1 Wilfrid Laurier University, Waterloo, Ontario, Canada.
J Aging Health. 2019 Jan;31(1):85-108. doi: 10.1177/0898264317723407. Epub 2017 Aug 13.
Hearing and vision impairment were examined across several health-related outcomes and across a set of quality indicators (QIs) in home care clients with both vision and hearing loss (or dual sensory impairment [DSI]).
Data collected using the Resident Assessment Instrument for Home Care (RAI-HC) were analyzed in a sample of older home care clients. The QIs represent the proportion of clients experiencing negative outcomes (e.g., falls, social isolation).
The average age of clients was 82.8 years ( SD = 7.9), 20.5% had DSI and 8.5% had a diagnosis of Alzheimer's disease (AD). Clients with DSI were more likely to have a diagnosis of dementia (not AD), have functional impairments, report loneliness, and have higher rates across 20 of the 22 QIs, including communication difficulty and cognitive decline. Clients with highly impaired hearing, and any visual impairment, had the highest QI rates.
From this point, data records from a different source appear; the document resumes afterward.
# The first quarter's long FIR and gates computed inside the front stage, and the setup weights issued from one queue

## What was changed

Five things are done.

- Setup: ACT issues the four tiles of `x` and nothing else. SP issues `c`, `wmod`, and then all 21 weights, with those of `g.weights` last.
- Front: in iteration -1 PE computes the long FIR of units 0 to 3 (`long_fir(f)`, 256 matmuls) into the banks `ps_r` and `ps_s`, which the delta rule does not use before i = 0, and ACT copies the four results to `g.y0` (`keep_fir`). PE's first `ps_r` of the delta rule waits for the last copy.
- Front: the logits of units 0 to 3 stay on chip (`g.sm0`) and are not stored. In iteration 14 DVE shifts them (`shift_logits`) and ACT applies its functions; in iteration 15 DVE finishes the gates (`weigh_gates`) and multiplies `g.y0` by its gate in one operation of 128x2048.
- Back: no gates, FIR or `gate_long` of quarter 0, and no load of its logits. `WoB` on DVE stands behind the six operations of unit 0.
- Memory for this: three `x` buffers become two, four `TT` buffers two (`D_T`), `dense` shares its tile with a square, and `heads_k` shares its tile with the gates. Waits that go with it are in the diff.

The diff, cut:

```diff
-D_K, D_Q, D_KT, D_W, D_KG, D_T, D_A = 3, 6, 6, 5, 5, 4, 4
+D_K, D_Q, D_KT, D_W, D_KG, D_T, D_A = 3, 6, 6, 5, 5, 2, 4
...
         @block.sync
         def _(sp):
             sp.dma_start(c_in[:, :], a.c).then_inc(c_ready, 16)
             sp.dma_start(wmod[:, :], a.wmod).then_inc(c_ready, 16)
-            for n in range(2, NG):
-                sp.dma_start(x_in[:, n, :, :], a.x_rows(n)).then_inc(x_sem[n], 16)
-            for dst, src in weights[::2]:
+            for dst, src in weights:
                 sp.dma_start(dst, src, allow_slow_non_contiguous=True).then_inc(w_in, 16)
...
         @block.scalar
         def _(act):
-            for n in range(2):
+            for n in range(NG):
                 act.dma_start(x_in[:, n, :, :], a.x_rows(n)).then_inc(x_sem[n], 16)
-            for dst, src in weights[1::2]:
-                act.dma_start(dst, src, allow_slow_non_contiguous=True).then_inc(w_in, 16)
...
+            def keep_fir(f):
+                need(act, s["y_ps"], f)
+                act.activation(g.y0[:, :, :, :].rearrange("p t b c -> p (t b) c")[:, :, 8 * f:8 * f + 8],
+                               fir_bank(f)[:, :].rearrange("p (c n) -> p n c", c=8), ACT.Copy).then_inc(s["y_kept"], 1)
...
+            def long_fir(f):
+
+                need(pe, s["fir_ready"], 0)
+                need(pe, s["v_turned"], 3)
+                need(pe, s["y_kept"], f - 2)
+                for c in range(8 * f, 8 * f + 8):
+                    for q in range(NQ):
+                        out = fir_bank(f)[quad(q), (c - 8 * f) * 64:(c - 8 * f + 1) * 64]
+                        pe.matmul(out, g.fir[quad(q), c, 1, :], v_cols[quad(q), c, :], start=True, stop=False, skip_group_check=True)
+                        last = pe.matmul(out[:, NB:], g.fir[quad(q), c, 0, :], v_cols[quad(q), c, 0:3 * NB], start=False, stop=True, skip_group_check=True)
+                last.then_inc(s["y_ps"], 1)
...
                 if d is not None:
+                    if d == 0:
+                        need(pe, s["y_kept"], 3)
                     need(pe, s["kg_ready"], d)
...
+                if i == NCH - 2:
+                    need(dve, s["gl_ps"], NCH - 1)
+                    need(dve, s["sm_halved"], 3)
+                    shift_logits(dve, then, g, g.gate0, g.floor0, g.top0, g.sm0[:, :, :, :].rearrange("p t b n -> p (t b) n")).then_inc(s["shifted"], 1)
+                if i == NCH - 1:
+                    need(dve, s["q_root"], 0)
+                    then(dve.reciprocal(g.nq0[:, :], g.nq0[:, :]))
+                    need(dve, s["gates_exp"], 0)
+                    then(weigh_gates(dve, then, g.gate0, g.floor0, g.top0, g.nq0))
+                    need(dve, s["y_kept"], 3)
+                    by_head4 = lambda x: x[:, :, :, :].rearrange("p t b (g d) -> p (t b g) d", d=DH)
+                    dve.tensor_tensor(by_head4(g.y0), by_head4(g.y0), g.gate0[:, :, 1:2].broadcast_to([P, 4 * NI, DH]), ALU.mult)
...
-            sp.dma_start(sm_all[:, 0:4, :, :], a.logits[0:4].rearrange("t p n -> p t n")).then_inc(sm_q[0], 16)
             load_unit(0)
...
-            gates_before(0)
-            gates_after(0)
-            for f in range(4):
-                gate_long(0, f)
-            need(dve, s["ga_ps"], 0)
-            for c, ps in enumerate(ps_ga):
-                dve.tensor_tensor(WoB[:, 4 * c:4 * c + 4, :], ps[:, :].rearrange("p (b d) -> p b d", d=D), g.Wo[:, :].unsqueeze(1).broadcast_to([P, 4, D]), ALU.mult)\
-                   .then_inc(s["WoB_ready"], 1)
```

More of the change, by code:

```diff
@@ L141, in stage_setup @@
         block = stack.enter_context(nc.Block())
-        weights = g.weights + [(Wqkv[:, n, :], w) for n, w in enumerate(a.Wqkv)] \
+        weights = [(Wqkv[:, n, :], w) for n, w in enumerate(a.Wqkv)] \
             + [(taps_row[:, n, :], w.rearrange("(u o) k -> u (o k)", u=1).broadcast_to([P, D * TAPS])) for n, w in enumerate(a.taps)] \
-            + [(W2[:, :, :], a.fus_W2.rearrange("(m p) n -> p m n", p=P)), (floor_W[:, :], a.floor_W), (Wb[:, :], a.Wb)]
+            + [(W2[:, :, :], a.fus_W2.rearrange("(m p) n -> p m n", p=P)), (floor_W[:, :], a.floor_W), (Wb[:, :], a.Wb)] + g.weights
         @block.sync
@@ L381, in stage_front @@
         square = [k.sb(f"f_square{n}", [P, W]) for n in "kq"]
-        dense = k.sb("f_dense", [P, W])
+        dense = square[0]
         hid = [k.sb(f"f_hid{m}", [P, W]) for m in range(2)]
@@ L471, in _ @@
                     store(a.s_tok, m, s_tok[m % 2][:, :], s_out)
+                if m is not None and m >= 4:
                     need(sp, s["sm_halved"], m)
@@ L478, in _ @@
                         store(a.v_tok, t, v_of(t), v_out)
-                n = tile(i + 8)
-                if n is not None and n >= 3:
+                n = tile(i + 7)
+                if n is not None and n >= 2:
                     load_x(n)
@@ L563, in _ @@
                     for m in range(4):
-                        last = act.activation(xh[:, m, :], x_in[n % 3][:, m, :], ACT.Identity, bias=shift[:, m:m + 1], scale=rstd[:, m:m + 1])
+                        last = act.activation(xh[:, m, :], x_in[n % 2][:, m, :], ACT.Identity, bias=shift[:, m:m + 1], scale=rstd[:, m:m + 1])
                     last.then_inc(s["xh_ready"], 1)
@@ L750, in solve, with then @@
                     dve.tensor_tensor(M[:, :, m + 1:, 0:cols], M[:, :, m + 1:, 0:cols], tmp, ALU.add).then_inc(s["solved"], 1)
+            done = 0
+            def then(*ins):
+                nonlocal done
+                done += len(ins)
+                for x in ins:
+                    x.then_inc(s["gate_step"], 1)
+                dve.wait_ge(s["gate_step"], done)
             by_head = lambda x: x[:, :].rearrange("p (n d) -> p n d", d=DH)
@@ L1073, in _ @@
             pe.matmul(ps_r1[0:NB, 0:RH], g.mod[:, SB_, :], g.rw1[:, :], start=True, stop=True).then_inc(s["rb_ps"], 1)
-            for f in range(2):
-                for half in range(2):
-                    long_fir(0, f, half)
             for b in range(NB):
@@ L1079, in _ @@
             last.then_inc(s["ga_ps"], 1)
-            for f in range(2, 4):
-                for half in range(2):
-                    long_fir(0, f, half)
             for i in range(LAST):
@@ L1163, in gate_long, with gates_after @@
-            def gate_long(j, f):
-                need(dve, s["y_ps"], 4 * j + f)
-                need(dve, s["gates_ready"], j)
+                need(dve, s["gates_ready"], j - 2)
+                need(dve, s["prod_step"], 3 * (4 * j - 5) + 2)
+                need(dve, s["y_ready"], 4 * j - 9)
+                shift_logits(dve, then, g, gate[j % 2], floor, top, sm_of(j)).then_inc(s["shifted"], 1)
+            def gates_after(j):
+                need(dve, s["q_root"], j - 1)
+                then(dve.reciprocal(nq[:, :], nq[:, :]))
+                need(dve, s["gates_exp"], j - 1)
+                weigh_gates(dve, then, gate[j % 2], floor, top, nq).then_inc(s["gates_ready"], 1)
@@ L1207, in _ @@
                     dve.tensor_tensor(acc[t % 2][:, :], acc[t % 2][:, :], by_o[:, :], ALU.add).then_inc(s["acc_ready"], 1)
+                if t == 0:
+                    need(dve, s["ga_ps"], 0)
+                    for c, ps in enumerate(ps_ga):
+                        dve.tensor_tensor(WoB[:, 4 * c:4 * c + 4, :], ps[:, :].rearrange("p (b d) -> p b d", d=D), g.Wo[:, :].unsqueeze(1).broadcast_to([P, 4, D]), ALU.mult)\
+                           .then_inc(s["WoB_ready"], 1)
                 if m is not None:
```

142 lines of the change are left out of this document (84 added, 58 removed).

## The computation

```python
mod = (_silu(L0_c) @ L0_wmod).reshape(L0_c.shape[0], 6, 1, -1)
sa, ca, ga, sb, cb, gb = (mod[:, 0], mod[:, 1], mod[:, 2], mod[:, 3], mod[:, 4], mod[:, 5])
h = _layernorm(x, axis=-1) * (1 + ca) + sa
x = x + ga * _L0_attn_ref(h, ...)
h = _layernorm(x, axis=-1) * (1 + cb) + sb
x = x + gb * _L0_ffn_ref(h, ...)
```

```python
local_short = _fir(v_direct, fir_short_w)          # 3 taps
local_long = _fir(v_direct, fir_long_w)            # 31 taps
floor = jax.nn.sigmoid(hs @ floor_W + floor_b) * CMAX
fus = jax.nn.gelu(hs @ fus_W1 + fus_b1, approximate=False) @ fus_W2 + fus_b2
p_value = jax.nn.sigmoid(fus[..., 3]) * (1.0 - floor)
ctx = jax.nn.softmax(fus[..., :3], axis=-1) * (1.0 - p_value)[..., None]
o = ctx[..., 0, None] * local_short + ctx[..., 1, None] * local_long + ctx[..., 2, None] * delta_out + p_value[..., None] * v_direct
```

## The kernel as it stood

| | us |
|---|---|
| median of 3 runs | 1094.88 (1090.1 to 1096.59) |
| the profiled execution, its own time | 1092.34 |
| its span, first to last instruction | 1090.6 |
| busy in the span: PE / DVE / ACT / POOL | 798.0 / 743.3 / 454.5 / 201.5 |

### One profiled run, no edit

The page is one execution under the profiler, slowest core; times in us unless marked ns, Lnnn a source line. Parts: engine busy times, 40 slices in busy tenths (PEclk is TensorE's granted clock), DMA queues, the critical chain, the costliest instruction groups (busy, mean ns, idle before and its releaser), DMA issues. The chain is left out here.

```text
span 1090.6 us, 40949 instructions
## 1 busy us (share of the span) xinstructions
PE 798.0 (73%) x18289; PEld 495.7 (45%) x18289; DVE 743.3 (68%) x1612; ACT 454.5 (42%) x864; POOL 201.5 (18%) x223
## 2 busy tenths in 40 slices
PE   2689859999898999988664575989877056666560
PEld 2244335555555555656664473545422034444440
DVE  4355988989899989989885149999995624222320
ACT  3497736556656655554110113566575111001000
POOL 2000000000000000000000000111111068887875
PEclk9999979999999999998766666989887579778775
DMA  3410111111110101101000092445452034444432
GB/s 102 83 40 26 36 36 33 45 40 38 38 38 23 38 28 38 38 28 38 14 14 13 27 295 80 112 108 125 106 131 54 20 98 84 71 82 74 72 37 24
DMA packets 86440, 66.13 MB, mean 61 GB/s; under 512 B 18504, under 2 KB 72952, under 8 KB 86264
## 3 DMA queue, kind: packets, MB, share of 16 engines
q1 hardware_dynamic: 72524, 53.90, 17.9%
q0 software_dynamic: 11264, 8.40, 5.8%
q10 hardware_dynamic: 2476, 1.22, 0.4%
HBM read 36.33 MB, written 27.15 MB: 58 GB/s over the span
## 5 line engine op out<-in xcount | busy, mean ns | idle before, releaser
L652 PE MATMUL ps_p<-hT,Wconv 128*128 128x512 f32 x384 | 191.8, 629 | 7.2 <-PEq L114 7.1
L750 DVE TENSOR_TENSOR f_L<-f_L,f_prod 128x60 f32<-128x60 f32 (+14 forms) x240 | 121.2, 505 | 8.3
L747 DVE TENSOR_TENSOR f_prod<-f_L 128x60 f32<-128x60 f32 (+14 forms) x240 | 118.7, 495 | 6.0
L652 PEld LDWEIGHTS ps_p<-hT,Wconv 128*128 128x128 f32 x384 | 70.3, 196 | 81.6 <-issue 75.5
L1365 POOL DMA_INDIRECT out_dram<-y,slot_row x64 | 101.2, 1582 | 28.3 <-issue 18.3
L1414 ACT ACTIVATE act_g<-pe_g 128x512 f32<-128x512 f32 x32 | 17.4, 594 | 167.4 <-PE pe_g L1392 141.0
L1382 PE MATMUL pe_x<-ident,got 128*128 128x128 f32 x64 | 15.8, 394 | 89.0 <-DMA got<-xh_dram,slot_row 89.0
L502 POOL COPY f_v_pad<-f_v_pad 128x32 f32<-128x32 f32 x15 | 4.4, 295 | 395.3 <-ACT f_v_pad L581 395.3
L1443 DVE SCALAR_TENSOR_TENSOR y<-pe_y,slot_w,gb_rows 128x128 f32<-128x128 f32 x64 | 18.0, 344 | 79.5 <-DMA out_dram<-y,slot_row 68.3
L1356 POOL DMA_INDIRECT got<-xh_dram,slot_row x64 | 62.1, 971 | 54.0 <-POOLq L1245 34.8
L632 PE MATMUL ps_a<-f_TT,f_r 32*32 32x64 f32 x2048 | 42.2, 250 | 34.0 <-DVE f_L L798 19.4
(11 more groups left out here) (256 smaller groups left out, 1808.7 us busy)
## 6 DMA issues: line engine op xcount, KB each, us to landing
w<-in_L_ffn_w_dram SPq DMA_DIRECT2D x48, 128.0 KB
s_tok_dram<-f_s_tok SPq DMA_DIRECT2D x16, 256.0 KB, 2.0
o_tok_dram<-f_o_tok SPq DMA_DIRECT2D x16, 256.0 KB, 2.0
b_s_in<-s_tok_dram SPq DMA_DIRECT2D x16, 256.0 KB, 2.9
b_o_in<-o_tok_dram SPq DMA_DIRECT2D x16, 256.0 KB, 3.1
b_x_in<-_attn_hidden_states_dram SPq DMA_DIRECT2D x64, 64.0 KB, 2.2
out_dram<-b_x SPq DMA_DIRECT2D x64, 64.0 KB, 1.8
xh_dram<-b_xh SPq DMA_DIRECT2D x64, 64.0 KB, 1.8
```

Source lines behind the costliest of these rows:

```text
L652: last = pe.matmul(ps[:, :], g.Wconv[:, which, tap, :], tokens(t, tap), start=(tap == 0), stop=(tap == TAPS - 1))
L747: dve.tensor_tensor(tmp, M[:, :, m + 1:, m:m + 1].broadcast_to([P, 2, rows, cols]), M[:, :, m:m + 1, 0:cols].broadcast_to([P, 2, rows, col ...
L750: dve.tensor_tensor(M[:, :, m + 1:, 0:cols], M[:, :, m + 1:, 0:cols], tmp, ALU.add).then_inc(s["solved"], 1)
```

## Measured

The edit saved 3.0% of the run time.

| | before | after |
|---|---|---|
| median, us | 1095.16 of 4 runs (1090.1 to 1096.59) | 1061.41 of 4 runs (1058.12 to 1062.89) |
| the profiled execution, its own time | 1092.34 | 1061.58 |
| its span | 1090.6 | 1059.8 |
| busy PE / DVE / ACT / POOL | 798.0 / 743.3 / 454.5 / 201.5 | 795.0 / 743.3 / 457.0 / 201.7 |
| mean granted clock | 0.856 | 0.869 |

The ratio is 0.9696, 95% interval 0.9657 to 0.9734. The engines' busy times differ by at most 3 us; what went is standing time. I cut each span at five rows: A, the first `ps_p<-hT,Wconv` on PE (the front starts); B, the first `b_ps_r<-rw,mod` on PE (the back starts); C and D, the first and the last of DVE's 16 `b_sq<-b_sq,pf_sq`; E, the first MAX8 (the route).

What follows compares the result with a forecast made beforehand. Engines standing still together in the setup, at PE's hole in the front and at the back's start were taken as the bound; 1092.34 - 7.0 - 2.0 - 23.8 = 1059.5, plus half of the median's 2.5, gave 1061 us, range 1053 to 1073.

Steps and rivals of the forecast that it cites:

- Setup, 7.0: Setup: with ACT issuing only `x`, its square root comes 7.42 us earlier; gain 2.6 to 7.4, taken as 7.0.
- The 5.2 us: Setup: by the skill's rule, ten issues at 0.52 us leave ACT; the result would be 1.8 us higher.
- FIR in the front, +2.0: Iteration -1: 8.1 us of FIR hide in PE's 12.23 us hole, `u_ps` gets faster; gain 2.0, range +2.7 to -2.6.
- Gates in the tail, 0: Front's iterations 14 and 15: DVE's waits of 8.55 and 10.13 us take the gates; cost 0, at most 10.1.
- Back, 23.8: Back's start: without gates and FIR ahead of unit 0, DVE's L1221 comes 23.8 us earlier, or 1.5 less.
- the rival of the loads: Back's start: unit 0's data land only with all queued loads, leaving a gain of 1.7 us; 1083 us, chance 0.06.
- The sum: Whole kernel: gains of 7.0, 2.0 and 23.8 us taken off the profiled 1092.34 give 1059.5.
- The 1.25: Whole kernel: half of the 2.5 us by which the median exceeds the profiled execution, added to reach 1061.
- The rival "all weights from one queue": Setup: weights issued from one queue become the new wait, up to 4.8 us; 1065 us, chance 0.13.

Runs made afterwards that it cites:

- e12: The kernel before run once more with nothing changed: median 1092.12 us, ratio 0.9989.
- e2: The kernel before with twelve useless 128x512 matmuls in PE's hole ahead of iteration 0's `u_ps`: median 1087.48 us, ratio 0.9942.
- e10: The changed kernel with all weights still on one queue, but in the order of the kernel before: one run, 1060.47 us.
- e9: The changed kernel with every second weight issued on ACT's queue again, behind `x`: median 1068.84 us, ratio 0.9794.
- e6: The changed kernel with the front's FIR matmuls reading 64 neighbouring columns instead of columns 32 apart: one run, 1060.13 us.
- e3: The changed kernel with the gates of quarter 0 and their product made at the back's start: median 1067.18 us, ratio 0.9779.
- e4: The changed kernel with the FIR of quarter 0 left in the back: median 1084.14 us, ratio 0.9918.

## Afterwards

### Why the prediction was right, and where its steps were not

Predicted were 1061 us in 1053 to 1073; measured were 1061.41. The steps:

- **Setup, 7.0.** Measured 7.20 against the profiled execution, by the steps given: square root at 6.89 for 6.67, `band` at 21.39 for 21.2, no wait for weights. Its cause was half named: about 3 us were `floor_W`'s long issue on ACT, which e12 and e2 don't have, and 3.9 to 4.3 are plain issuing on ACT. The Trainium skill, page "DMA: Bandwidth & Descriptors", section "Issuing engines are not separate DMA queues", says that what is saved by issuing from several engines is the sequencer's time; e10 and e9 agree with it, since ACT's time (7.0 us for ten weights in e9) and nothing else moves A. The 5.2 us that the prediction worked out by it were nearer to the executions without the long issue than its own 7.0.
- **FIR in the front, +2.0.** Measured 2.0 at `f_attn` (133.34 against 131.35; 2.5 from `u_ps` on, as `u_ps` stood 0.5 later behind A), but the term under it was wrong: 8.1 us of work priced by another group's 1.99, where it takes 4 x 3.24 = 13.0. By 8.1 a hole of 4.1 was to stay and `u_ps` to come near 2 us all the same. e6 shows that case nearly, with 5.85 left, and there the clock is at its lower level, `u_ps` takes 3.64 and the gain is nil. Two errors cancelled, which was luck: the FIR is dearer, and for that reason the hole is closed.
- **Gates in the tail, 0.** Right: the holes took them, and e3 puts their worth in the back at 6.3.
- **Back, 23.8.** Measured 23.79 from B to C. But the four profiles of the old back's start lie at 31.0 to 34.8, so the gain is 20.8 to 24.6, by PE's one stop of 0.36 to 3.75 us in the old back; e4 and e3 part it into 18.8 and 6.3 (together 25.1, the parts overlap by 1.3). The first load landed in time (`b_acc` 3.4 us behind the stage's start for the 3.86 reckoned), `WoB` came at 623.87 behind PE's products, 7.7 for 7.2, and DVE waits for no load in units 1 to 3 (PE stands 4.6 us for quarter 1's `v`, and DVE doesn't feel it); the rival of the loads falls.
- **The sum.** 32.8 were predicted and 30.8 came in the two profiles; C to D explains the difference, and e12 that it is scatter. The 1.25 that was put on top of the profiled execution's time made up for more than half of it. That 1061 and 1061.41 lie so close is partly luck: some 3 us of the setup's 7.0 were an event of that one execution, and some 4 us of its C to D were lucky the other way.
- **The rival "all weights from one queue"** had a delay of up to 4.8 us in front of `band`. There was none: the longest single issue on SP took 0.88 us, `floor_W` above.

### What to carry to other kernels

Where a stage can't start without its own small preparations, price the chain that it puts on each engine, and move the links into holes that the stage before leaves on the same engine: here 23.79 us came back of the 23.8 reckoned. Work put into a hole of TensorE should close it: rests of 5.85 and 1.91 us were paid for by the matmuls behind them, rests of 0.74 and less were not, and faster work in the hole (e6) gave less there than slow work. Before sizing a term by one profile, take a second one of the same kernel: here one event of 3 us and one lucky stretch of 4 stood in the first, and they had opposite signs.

Individuals with DSI experience higher rates of adverse events across many health-related outcomes and QIs. Understanding the unique contribution of hearing and vision in this group can promote optimal quality of care.
在具有视力和听力损失(或双重感觉障碍[DSI])的家庭护理客户中,检查听力和视力障碍与多个健康相关结果以及一系列质量指标(QIs)的关系。
使用家庭护理居民评估工具(RAI-HC)收集的数据,对一组老年家庭护理客户进行了分析。这些 QIs 代表经历负面结果(例如,跌倒,社交孤立)的客户比例。
客户的平均年龄为 82.8 岁(标准差= 7.9),20.5%有 DSI,8.5%有阿尔茨海默病(AD)的诊断。患有 DSI 的客户更有可能被诊断为痴呆症(非 AD),存在功能障碍,感到孤独,并在 22 个 QIs 中的 20 个中出现更高的比率,包括沟通困难和认知能力下降。听力严重受损且存在任何视力障碍的客户,其 QI 率最高。
患有 DSI 的个人在许多健康相关结果和 QIs 方面经历更高的不良事件发生率。了解听力和视力在该人群中的独特作用可以促进最佳的护理质量。